What is required
Find the line with "- DVE at u = 27+28+1" in the records below. Copy it and every line after it, up to and including the line with "2. The arithmetic".
*** Opening of Supplied data ***
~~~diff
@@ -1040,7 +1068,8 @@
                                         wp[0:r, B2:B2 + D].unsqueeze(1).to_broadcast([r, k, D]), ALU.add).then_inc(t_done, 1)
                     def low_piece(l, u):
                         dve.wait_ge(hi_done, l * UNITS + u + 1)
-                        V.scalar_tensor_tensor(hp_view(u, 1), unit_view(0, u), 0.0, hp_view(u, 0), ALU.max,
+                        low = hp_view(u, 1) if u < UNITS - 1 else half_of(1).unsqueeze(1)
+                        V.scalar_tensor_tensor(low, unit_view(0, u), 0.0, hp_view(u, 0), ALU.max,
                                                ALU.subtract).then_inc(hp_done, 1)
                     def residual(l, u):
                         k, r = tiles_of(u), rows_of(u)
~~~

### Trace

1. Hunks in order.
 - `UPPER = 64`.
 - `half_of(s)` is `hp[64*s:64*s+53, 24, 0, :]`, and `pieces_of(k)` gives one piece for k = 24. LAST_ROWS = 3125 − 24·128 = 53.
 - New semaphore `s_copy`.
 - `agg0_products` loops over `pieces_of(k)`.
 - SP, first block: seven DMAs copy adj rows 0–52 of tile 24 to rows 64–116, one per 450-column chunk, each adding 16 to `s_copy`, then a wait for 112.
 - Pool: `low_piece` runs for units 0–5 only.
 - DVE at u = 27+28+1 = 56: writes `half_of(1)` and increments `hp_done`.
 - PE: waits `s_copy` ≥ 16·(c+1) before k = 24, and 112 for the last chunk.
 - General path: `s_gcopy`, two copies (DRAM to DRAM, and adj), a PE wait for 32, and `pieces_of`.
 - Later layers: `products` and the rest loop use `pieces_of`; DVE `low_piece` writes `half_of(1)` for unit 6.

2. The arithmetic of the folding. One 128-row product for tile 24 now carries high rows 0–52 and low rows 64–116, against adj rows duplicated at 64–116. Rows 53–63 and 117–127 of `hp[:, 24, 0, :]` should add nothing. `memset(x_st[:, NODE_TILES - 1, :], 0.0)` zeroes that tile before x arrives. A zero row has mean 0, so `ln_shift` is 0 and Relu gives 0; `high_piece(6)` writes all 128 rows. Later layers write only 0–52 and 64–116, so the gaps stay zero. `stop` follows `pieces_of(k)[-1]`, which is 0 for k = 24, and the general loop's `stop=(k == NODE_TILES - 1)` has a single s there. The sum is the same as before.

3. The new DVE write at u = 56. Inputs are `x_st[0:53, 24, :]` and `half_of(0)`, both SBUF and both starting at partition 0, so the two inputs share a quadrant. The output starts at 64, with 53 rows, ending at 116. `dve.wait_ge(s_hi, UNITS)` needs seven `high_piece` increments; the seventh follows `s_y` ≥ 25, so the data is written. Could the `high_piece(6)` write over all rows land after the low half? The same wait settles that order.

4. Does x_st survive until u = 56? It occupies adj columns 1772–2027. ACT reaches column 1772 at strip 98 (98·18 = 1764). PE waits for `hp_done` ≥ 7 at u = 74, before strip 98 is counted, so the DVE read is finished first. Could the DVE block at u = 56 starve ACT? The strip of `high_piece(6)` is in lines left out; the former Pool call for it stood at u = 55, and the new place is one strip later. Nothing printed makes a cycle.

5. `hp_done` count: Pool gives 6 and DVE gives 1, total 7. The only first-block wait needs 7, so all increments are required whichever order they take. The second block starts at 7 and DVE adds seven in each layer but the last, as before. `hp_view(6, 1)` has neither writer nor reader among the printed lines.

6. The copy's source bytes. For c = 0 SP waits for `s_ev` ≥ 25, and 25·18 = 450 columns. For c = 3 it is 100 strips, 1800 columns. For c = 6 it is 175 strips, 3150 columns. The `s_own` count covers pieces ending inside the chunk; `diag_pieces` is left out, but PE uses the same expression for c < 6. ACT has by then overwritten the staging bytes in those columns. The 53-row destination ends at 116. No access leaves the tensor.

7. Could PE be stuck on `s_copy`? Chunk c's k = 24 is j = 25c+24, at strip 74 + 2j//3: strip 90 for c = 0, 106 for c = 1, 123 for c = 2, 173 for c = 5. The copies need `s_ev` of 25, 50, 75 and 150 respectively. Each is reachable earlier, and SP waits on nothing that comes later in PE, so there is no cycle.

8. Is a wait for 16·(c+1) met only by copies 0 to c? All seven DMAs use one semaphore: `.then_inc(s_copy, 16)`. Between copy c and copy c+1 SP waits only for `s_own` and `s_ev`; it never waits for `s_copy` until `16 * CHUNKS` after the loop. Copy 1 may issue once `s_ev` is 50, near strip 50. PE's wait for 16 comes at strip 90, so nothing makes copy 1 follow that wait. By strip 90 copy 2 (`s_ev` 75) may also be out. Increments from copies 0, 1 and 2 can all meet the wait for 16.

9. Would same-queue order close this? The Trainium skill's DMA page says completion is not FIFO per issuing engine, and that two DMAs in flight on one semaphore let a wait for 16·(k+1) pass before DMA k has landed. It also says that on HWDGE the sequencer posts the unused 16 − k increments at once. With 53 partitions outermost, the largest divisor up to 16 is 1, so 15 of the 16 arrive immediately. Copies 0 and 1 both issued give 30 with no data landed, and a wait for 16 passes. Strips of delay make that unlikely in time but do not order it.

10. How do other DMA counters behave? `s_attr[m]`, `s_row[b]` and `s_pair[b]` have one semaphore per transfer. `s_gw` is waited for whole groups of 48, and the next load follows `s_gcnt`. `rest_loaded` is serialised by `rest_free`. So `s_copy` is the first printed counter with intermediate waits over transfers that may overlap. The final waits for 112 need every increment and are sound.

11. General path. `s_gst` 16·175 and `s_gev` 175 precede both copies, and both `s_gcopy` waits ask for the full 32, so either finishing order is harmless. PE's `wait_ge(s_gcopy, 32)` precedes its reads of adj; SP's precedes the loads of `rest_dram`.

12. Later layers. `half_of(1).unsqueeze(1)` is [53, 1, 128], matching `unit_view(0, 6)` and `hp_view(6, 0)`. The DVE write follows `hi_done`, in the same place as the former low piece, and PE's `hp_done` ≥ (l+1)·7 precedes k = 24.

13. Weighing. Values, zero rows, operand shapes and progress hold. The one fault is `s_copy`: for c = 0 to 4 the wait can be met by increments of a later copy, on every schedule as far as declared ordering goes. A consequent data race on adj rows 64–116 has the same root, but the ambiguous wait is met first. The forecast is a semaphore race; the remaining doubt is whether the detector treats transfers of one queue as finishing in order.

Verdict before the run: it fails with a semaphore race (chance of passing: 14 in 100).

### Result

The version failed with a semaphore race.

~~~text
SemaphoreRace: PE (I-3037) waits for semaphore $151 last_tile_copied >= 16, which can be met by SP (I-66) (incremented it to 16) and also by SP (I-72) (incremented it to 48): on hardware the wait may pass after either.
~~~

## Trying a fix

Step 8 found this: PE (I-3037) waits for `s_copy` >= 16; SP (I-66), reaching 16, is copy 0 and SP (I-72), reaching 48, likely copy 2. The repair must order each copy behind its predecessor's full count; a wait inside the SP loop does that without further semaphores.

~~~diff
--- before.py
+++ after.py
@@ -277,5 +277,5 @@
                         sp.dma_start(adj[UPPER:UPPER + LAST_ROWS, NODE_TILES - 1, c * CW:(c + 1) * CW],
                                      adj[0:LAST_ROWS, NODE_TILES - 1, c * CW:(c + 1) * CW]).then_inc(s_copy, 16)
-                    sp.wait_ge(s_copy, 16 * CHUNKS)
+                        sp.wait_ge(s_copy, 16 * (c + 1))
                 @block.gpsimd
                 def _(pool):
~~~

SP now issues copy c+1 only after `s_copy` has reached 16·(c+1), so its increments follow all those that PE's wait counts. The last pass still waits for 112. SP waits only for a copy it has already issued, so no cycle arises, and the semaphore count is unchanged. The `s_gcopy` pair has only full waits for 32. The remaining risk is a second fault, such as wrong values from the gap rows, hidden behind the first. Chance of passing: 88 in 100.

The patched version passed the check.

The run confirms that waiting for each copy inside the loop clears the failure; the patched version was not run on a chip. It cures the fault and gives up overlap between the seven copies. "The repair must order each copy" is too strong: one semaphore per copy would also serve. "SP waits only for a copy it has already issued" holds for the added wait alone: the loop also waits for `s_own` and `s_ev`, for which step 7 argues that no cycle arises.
*** Close of Supplied data ***
Task answer
 - DVE at u = 27+28+1 = 56: writes `half_of(1)` and increments `hp_done`.
 - PE: waits `s_copy` ≥ 16·(c+1) before k = 24, and 112 for the last chunk.
 - General path: `s_gcopy`, two copies (DRAM to DRAM, and adj), a PE wait for 32, and `pieces_of`.
 - Later layers: `products` and the rest loop use `pieces_of`; DVE `low_piece` writes `half_of(1)` for unit 6.

2. The arithmetic of the folding. One 128-row product for tile 24 now carries high rows 0–52 and low rows 64–116, against adj rows duplicated at 64–116. Rows 53–63 and 117–127 of `hp[:, 24, 0, :]` should add nothing. `memset(x_st[:, NODE_TILES - 1, :], 0.0)` zeroes that tile before x arrives. A zero row has mean 0, so `ln_shift` is 0 and Relu gives 0; `high_piece(6)` writes all 128 rows. Later layers write only 0–52 and 64–116, so the gaps stay zero. `stop` follows `pieces_of(k)[-1]`, which is 0 for k = 24, and the general loop's `stop=(k == NODE_TILES - 1)` has a single s there. The sum is the same as before.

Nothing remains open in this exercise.